Perhaps it is also no coincidence that CD&V has not yet taken its multi-net website offline despite the hopelessly outdated profit that visitors are presented with. Van Peteghem’s original proposal – a tax exercise of 6 billion euros – will soon become an important campaign theme. In that sense, CD&V will not be too sad that a light tax reduction of 2 billion euros is now off the table. In times of inflation, the question arose whether it had seduced more than a handful of voters.

Iron

Vivaldi has one ‘luck’: the centre-right government in Flanders is also dragging itself more dead than alive into its last year of work. This ideologically coherent team also has all the trouble in the world to write a compelling story. Some of the criticism from N-VA, the largest opposition party, rings so hollow.

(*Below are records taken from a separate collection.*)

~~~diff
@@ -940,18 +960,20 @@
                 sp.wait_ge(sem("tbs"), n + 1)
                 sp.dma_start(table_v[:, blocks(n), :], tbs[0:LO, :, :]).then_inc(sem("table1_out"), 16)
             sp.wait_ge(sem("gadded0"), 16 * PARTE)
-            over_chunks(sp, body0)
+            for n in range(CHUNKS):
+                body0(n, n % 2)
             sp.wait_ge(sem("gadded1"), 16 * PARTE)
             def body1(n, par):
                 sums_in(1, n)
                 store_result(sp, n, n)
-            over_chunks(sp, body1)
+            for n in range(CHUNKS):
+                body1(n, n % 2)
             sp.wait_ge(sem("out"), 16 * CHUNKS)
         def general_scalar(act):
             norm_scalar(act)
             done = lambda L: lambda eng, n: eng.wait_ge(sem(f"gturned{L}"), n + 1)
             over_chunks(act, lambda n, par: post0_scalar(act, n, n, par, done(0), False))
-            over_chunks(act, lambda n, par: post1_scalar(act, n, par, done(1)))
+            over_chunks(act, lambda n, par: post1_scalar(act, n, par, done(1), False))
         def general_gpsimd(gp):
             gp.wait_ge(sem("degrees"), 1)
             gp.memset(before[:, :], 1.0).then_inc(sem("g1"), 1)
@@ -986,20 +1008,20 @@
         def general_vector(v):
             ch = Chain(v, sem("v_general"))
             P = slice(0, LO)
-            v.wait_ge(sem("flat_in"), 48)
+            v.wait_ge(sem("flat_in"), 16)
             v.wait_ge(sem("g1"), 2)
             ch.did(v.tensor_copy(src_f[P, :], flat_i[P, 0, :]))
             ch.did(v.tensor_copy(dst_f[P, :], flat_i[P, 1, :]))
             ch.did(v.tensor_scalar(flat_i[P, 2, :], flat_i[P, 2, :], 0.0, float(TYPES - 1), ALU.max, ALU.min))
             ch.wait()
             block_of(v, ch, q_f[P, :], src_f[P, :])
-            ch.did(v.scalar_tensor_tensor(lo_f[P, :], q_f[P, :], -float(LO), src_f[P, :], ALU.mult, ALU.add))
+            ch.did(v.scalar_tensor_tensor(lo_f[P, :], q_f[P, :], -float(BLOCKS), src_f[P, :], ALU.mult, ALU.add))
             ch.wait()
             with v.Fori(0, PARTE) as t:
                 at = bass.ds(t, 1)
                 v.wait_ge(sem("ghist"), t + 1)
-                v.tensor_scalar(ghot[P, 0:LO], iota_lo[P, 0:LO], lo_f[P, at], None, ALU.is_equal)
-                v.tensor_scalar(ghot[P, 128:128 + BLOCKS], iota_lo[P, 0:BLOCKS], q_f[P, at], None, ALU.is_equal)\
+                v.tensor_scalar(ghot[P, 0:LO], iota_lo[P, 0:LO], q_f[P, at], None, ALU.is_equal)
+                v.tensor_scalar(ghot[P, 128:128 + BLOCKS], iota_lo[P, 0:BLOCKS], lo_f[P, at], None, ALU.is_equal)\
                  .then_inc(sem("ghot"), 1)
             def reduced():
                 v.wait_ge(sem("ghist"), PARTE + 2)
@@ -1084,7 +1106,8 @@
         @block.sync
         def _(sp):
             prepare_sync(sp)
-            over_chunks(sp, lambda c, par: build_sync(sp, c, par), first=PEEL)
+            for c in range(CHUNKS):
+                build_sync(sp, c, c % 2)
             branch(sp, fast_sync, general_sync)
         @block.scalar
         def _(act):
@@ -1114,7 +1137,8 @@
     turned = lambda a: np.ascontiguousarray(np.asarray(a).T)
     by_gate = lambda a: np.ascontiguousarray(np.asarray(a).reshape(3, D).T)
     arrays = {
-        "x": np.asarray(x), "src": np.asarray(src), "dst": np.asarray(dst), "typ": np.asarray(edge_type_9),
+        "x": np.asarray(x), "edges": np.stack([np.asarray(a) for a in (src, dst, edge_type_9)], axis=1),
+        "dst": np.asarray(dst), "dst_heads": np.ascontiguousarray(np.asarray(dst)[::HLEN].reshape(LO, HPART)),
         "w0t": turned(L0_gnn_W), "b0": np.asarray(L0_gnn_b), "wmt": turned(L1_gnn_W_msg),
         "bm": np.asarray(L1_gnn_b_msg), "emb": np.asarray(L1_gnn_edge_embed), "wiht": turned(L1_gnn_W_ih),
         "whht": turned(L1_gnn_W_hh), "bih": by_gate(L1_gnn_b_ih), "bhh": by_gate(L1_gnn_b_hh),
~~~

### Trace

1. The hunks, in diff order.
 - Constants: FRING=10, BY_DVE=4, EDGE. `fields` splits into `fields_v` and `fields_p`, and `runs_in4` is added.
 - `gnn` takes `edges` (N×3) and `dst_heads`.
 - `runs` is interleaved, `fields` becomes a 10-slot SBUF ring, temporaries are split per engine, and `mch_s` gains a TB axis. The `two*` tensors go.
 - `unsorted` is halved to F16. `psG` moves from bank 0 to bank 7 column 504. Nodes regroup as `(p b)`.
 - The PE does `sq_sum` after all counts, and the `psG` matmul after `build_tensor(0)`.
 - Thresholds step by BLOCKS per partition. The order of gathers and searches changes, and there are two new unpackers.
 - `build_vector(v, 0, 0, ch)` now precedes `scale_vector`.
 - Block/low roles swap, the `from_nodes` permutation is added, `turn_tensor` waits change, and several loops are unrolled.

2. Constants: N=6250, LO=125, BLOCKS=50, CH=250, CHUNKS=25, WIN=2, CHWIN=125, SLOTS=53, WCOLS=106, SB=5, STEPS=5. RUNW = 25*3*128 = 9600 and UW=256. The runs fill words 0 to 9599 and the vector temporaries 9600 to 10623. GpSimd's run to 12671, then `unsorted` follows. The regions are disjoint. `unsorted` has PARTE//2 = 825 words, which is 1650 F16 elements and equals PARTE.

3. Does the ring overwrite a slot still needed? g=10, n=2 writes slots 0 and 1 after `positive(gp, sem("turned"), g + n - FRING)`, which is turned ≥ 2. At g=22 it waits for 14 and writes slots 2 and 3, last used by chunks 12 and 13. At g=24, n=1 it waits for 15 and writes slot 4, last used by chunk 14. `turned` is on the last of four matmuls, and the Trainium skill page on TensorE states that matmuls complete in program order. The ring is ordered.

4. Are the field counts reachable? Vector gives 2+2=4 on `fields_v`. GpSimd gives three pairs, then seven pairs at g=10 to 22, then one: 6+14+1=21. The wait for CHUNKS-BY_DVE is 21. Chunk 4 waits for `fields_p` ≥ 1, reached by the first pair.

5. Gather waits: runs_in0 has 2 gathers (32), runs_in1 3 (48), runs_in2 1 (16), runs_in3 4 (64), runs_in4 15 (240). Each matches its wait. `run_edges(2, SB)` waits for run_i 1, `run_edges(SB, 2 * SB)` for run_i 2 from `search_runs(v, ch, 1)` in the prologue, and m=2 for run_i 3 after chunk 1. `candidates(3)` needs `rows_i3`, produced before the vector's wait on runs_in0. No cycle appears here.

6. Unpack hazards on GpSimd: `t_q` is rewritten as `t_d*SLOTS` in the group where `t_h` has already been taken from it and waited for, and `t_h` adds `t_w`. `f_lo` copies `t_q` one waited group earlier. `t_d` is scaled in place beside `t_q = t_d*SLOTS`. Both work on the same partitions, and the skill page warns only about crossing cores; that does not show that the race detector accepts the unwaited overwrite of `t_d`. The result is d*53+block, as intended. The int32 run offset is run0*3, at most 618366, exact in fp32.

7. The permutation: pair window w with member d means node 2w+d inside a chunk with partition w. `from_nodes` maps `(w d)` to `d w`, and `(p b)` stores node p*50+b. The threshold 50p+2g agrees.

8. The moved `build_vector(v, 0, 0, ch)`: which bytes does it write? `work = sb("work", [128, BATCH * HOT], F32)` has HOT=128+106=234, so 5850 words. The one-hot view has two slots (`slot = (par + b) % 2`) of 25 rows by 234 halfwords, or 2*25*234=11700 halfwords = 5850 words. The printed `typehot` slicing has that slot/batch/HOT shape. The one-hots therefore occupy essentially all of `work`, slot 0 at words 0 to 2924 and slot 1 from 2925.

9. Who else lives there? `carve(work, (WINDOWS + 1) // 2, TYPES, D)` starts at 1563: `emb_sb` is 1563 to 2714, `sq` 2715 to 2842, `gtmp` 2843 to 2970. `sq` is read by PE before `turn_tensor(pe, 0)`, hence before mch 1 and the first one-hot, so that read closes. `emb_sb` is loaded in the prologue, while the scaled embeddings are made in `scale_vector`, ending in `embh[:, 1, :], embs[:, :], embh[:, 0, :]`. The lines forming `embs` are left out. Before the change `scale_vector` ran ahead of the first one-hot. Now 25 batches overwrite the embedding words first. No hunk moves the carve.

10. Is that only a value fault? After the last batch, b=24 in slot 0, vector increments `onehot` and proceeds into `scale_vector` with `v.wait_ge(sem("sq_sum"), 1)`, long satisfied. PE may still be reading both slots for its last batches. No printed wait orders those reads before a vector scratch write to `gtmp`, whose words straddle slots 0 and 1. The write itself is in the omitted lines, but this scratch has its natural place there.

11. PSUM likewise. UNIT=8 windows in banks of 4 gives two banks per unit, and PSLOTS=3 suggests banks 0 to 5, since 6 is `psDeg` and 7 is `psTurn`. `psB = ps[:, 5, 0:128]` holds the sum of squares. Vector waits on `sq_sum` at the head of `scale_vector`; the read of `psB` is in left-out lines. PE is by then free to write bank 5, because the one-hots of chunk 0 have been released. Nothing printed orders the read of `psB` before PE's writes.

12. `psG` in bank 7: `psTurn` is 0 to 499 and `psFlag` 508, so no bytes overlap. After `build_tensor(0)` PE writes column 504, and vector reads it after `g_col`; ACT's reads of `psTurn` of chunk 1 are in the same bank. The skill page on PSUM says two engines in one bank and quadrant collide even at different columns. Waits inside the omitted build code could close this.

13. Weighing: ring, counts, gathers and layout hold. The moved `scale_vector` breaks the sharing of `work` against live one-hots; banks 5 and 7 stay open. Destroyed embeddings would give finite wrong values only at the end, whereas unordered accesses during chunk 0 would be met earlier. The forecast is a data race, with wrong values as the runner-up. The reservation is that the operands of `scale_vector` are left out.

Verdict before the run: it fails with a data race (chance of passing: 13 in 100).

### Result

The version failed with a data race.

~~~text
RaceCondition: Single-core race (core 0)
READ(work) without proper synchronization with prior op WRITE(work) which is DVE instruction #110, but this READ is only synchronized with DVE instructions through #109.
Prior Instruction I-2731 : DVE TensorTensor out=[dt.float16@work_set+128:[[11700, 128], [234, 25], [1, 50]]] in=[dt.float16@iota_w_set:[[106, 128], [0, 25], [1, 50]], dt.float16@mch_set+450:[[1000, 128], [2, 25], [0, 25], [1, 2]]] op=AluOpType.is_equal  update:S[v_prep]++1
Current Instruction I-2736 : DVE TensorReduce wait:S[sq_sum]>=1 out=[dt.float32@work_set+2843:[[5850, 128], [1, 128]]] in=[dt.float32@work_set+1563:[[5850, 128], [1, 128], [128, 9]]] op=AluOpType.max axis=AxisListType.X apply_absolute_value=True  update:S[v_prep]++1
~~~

Flemish Prime Minister Jan Jambon (N-VA) also has concerns.Image Jan Aelberts

As far as the Flemish government is concerned, it is worth repeating how far the former cartel partners N-VA and CD&V have drifted apart in recent years. The coalition has reached a point where no one is really surprised that Minister Jo Brouns (CD&V) refused on Friday to give his colleague Zuhal Demir (N-VA) the green light for the elaboration of a crucial nitrogen agreement. Even after government leader Jan Jambon (N-VA) personally gave him the guarantee that his demands will be seriously investigated.

De Wetstraat leaves on holiday with a suitcase overflowing with worries and frustrations. Less than a year before the election, caretaker management beckons for Vivaldi. And for Jambon I.